High-level conference meetings are being planned for this week across the college football landscape with the expected resolution of postponing fall sports until 2021, multiple sources have told Sports Illustrated.

“It’s gotten to a critical stage,” one conference commissioner told Sports Illustrated Sunday, after a conference call between the heads of the Power 5 conferences. “I think all of us will be meeting with our boards in the coming days. We have work to do that is no fun.”

Dominoes started falling in earnest Saturday when the Mid-American Conference postponed fall sports. The Big Ten followed with an announcement that it was pausing its scheduled progression to full-pads football practices. A well-placed source told SI Saturday, “I think by the end of the week the fall sports will be postponed in all conferences.”

Even that timetable might be accelerated. Sources told SI on Sunday that the Big Ten is moving toward a decision to cancel the 2020 fall season, while engaging other Power 5 conferences on a uniform decision to be announced later this week. 

Group of 5 league representatives simultaneously were conferring to align their own timelines, a source said.

Both the Pac-12 and Big 12 have calls with league presidents on Tuesday night that might present the first scheduled opportunity for Power 5 leagues to formally vote on postponement. But other calls could be scheduled earlier. 
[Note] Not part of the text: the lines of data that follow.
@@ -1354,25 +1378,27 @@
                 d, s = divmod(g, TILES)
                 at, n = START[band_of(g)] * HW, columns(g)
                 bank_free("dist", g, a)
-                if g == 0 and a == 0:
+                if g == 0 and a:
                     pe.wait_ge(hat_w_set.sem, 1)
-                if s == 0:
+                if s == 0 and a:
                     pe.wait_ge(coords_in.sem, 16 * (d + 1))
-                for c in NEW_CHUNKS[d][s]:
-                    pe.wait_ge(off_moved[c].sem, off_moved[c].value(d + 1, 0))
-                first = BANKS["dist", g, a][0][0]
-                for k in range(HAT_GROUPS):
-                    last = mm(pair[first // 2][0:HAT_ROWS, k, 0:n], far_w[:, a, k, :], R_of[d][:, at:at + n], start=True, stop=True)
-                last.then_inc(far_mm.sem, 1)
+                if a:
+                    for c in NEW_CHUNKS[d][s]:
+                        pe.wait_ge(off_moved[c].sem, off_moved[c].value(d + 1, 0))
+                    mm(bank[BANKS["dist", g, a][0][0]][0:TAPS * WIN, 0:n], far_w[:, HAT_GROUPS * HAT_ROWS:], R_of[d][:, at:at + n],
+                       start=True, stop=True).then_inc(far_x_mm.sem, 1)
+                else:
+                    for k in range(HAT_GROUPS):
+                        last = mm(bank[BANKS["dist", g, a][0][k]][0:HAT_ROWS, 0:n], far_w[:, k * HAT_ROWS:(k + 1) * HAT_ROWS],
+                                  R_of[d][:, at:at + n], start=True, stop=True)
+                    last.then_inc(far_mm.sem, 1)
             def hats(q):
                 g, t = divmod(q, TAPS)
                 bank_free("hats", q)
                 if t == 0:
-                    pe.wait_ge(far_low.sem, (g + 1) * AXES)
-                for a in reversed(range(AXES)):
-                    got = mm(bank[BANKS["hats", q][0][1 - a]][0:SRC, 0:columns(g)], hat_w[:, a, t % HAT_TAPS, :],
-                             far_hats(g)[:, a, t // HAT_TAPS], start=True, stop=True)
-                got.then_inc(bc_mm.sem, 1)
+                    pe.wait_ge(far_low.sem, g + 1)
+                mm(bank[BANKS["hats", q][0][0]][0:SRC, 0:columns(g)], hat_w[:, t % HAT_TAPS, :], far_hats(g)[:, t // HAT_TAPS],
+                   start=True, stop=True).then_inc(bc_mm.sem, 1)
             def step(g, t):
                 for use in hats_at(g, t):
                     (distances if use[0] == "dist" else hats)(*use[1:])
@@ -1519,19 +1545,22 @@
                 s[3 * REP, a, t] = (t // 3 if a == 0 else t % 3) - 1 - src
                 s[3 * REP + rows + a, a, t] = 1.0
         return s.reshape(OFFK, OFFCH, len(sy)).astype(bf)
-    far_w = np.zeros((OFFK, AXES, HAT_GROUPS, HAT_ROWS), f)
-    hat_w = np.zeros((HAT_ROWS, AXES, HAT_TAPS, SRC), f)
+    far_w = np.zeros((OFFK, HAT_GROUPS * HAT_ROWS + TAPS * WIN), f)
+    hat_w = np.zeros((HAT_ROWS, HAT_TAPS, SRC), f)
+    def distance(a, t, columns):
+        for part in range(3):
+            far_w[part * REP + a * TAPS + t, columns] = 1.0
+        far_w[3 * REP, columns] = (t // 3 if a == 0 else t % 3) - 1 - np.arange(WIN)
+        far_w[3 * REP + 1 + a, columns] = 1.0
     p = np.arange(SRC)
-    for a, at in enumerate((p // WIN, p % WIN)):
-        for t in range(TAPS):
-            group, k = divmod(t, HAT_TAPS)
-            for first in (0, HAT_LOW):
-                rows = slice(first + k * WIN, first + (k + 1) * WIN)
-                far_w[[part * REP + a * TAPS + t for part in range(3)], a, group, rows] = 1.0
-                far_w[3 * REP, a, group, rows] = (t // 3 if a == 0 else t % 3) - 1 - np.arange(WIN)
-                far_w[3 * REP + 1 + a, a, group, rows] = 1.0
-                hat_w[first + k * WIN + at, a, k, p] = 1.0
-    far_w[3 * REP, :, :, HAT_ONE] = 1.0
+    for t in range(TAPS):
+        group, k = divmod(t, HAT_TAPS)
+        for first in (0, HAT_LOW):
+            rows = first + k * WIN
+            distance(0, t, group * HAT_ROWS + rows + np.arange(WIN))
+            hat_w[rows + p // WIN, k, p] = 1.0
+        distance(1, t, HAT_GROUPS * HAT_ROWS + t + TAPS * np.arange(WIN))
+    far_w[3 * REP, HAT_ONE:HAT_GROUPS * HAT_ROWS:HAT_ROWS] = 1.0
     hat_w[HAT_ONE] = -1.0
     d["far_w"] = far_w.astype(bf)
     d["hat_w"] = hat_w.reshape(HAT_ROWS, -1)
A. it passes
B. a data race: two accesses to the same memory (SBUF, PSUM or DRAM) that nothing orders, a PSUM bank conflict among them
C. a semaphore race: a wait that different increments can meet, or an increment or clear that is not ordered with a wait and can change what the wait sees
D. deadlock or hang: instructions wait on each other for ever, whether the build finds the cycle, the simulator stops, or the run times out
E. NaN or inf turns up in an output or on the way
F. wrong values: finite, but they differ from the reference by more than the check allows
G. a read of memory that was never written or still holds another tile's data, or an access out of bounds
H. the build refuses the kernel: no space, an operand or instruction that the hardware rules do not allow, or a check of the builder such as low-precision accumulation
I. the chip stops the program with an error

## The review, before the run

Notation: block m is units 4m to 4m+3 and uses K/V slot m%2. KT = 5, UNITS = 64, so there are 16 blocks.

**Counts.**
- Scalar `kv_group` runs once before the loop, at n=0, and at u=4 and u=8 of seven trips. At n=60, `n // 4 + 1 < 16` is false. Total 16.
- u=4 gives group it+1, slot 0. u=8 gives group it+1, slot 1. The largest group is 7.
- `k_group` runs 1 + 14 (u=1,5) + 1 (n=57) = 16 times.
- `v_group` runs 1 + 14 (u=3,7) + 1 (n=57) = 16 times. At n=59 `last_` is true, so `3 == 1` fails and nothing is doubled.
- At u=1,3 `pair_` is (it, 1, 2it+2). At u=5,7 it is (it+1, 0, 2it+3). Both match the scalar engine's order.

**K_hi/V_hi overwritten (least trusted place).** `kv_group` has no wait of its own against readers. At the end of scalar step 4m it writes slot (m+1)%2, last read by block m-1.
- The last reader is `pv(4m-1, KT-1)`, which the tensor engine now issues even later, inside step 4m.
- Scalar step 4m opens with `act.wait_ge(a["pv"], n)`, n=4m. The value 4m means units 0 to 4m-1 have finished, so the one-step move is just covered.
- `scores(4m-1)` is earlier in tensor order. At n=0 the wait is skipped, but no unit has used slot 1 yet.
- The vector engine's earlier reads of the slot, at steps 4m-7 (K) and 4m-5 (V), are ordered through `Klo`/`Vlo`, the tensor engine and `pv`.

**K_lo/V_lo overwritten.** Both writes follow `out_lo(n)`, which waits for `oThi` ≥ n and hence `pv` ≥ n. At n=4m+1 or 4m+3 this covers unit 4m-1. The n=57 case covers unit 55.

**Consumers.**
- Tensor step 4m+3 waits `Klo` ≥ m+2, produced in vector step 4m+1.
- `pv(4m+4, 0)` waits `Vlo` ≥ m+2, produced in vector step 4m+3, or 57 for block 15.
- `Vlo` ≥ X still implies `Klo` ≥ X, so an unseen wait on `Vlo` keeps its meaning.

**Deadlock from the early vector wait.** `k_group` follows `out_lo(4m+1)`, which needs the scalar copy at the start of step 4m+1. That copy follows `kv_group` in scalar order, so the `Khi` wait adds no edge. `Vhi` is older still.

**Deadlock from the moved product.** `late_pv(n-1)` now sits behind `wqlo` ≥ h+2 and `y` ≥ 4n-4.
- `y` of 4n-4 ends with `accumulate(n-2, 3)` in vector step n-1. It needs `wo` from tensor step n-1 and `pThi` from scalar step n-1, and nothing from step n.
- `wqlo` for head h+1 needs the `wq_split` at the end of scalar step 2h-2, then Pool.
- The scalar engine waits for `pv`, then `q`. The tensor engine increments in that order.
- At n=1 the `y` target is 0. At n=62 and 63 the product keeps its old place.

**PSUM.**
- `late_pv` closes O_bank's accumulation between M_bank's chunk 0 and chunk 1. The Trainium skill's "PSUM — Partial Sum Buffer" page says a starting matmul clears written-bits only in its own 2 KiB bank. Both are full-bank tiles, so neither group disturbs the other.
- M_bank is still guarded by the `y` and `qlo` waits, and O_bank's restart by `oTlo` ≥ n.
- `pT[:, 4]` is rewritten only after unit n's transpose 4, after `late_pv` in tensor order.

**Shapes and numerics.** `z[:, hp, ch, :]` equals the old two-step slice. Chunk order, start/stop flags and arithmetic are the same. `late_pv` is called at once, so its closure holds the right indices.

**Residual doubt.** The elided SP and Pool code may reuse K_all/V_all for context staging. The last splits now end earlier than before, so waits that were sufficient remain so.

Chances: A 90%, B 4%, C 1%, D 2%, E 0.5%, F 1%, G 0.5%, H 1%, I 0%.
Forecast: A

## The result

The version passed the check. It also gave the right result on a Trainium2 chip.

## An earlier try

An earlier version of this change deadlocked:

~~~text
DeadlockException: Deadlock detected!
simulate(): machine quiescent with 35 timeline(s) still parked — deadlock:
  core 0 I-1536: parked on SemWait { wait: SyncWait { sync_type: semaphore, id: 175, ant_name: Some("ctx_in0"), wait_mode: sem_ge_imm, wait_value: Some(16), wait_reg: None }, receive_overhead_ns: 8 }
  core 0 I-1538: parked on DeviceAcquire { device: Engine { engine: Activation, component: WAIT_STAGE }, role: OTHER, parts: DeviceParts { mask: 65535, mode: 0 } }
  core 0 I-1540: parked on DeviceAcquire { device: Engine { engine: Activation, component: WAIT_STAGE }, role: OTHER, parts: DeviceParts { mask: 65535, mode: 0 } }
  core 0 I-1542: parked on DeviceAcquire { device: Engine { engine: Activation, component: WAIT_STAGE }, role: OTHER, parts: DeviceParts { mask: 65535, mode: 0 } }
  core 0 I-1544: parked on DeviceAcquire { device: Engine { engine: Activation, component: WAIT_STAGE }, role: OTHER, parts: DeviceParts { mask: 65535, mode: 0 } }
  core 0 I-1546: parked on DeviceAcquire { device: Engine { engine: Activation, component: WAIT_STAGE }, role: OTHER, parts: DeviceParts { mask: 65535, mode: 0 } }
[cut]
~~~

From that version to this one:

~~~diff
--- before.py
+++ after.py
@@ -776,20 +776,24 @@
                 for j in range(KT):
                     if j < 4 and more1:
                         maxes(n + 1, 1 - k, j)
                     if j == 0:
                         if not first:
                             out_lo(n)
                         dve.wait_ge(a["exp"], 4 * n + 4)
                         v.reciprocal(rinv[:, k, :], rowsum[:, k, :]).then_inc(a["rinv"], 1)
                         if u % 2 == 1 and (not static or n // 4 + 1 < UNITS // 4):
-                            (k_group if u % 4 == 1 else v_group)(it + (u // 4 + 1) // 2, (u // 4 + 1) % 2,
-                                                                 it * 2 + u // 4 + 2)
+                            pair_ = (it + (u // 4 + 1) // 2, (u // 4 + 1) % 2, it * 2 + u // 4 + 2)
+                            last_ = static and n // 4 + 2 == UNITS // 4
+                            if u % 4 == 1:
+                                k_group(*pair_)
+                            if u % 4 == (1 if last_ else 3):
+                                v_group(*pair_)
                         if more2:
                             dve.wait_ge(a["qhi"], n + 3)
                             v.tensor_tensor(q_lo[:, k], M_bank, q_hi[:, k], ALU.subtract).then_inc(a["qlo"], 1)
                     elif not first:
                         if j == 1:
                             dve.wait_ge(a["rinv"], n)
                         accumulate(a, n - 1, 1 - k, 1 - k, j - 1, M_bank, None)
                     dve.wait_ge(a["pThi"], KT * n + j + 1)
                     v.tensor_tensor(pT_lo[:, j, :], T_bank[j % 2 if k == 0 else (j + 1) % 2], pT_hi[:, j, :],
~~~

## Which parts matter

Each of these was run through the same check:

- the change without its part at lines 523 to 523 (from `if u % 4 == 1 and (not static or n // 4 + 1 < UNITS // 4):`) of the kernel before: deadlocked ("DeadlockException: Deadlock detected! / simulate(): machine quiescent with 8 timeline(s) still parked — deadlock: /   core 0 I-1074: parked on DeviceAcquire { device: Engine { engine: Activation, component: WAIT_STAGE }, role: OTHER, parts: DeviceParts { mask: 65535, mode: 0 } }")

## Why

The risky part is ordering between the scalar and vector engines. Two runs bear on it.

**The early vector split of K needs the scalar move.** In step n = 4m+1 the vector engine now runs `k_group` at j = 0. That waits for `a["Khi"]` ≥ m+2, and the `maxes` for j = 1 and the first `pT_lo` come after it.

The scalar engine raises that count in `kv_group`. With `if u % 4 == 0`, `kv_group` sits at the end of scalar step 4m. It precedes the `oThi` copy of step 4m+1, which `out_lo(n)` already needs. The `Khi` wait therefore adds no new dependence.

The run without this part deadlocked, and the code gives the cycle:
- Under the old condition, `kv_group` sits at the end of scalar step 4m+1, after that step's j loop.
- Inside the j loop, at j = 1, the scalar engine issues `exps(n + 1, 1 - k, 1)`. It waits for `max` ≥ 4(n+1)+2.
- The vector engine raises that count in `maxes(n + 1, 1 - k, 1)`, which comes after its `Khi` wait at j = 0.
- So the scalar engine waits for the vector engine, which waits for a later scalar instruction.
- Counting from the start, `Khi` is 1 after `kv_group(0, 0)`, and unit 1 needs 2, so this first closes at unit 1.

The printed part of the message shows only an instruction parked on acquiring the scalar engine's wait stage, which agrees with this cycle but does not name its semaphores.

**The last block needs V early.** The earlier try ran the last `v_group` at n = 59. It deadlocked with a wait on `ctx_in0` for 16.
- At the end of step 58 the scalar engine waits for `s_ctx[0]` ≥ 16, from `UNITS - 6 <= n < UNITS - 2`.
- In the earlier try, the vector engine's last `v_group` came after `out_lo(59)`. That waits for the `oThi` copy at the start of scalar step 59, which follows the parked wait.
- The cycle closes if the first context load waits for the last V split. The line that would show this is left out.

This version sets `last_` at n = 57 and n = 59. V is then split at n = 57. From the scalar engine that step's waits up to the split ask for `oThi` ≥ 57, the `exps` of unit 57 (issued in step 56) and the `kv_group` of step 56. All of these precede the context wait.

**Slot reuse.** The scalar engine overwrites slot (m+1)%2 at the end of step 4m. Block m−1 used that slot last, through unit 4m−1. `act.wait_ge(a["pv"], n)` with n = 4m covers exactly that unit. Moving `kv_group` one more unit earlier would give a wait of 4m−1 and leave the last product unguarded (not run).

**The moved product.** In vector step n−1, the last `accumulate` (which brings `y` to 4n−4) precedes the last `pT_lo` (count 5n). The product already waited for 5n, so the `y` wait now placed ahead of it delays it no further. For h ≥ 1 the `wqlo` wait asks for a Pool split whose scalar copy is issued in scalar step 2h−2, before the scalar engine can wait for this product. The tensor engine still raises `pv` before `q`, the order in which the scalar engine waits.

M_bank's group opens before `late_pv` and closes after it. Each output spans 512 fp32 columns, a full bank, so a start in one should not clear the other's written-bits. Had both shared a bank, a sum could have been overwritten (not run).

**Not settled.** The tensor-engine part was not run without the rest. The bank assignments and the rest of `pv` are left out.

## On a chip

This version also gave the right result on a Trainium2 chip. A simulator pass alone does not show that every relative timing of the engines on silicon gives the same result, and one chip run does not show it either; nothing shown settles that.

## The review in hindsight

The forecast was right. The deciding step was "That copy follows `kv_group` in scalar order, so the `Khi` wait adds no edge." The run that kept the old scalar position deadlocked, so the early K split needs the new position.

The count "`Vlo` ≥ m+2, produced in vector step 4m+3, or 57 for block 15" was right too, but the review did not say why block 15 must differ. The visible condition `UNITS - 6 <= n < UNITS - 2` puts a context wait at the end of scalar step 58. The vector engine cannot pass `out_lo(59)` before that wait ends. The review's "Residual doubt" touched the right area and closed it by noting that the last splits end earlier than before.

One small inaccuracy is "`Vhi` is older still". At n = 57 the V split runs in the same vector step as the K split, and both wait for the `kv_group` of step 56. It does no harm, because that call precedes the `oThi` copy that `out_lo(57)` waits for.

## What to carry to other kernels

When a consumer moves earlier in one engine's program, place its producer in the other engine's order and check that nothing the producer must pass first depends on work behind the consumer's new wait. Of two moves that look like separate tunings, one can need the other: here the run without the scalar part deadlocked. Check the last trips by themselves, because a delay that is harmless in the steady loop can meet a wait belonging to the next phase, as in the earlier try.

A Big Ten presidents call to discuss the season was planned for Sunday night, SI confirmed. Conference USA had a call previously scheduled for Wednesday, but that may be moved up, sources said. Sun Belt presidents have a regularly scheduled Tuesday morning meeting, as do AAC athletic directors. 

The move toward halting the season comes as a jarring about-face after leagues spent most of the last week finalizing football schedule models and/or releasing schedules. Any momentum toward playing those games was abruptly halted by the MAC's decision to postpone, citing health and safety concerns for athletics amid the COVID-19 pandemic. That set a precedent that the other nine Football Bowl Subdivision conferences were compelled to follow — and quickly.

"In the next 72 hours college football is going to come to a complete stop,” one industry source said.